What is Loan Default
Failure to repay an extended loan leads to deterioration of the borrower-lender relationship. You have to understand the implications of credit defaults.
The Consequences of Default
The failure to pay your debts has two major consequences.
Your credit score would be the first thing to take a hit. CIBIL and other credit rating agencies receive all credit-related information about loan owners and credit card users. You know the history of your credit, ending up. Any application for a loan today needs to read your Credit Score.
Only if your credit score is found favorable, your request is approved. Your credit rating will decrease if you default your payments. This makes it difficult, if not impossible, to take loans in the future.
Second, after legal proceedings, the property used as collateral can be repossessed and subsequently auctioned by the lender.
Benefit of Doubt
Every borrower has the option and the right to approach the bank. if the repayment of instalments is challenging and if the option of restructuring the debt allows, check for a smooth repayment process has been selected.
The creditor will be informed of the amount overdue with interest and penalty interest. If the bank has reasons to believe that the customer knowingly delays payments, or if the customer has not drawn up a definite action plan for reimbursing duties.
The bank may decide to take legal action. If a guarantor exists, the bank can approach him in the sense that he should pay the loan if the applicant defaults under a guarantee agreement.
The bank's follow-up will begin once a single refund is missed. However, further proceedings depend on the attitude and circumstances of the consumer to the matter. It is definitely not out of blue that legal procedure emerges; it is a process that has been used if the initial measures fail.
Situations such as death, health problems or accidents are likely to break the payment schedule unintentionally. In these cases, the banks shall give the customer or his family reasonable holidays.
The guidelines of the Reserve Bank of India state that banks must give them fair time to pay and also prohibit the use of 'muscle power' to recover loans. There is a code of conduct that must be respected by the banks.
Assets Collateral
The last thing to consider is collateral. Collateral. If the creditor cannot refund the loan even after legal acknowledgement and the last option is to recover it by means of a collateral.
Should the borrower give property as a guarantee in this case the borrower will have to sell the property and recover the loan. In such case, the borrower will be allowed to sell the property.
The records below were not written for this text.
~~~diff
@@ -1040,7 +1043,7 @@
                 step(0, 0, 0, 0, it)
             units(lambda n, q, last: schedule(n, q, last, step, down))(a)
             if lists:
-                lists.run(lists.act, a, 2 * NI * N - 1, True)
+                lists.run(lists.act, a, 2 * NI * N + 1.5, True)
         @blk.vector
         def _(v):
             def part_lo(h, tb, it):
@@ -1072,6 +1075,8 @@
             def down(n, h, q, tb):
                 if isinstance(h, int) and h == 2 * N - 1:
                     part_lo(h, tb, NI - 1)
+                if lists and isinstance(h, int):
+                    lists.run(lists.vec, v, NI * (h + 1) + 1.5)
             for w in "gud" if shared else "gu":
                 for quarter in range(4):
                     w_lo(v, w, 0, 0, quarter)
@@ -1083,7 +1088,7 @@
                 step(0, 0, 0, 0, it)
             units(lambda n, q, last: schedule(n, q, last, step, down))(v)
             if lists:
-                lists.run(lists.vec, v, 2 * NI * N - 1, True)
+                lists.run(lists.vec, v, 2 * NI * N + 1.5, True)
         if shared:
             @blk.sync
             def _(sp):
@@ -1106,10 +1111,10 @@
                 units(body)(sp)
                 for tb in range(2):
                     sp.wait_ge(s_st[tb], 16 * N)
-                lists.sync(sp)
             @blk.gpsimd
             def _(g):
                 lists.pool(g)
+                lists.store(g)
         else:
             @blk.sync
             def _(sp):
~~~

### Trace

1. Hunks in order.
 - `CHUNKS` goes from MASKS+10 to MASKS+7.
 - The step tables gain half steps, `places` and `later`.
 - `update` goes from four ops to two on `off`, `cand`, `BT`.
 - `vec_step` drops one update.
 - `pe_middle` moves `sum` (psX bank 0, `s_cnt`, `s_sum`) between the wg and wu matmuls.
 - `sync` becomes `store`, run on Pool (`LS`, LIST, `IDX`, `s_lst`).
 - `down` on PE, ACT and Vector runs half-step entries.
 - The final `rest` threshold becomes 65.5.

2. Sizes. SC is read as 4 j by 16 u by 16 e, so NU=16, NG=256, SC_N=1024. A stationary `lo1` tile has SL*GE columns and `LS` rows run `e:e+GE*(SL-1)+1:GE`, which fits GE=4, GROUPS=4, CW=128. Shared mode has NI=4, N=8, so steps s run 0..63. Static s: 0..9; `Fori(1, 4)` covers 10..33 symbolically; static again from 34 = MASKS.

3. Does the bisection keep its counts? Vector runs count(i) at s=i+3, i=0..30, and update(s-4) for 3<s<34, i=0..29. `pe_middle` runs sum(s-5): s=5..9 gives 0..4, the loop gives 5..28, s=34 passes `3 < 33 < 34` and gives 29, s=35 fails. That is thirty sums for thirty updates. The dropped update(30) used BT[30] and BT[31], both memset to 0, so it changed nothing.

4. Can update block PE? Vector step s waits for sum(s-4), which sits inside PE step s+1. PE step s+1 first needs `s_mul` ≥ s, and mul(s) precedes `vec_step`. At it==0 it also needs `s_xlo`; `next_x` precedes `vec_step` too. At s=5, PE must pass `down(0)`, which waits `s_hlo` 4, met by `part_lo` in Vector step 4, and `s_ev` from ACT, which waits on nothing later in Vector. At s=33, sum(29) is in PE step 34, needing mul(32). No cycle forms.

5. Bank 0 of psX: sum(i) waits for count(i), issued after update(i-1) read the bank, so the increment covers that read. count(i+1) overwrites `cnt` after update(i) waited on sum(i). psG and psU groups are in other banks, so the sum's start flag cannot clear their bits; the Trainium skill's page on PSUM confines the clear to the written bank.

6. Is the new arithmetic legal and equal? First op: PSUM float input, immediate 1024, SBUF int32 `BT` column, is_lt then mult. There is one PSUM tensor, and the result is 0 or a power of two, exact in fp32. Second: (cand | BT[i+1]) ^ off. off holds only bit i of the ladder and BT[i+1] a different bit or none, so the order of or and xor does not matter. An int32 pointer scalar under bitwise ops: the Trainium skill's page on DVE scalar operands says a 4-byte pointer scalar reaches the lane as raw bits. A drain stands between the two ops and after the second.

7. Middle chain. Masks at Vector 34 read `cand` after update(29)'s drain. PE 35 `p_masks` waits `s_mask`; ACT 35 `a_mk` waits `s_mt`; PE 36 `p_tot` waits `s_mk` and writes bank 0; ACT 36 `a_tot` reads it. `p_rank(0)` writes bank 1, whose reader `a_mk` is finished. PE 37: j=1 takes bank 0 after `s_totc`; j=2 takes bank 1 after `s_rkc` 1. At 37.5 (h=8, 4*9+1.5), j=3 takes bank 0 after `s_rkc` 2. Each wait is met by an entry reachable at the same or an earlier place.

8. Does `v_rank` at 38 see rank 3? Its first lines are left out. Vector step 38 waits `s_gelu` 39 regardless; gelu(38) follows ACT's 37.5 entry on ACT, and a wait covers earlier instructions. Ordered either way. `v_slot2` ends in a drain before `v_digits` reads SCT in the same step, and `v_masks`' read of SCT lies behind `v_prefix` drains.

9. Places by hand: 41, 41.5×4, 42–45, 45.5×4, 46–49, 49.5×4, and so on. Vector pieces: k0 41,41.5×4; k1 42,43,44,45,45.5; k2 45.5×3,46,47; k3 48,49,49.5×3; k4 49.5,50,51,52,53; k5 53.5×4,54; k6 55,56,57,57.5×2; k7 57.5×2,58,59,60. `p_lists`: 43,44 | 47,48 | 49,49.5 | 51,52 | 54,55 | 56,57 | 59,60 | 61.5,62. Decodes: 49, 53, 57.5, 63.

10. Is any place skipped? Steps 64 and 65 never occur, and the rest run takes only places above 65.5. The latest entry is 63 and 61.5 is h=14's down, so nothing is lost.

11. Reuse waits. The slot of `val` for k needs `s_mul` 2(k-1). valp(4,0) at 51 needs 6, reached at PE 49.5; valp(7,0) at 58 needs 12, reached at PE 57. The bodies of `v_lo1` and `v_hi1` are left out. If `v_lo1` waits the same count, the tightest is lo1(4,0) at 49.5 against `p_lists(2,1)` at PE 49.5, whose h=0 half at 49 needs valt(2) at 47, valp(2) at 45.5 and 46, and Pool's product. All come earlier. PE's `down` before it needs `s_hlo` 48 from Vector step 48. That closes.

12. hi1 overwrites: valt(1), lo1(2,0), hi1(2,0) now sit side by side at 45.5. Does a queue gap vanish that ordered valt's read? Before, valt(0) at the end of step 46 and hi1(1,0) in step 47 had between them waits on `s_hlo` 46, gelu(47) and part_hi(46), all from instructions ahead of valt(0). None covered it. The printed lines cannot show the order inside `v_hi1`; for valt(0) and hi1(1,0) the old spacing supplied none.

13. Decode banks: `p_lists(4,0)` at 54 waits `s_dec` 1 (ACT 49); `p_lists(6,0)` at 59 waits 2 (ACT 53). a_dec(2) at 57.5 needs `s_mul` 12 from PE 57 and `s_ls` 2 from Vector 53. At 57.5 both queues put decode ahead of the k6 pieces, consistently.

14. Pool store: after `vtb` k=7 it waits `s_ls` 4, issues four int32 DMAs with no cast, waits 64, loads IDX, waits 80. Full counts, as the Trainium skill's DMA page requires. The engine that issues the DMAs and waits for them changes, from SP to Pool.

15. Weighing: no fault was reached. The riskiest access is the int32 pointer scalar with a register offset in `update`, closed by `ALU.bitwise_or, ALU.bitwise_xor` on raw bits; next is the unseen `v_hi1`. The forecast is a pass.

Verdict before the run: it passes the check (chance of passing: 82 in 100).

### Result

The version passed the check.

As such, defaulting on your loan would not be a wise, if voluntarily, but when the time is really tough, then, above all, if the borrower has a justifiable reason for failing to reimburse.
What happens if various kinds of loans are defaulted ?
For Gold Loans:
For gold loans, the lender is fully authorized to sell the gold and to recover its money, if the lender fails to reimburse it. If the gold price is higher, the remaining money is returned to the borrower after taking the outstanding amount.
For Home Loan:
Any default against a house will lead to the lender's auction of the property in the lawsuit.
For Auto Loan:
The car can be seized if auto loans have been defaulted or the car loan cannot be repaid.
For Personal Loan:
Personal loans are not secured in kind and so banks have no borrower 's assets to seize or own. In this instance, the bank has the authority to present the borrower with a criminal or civil suit.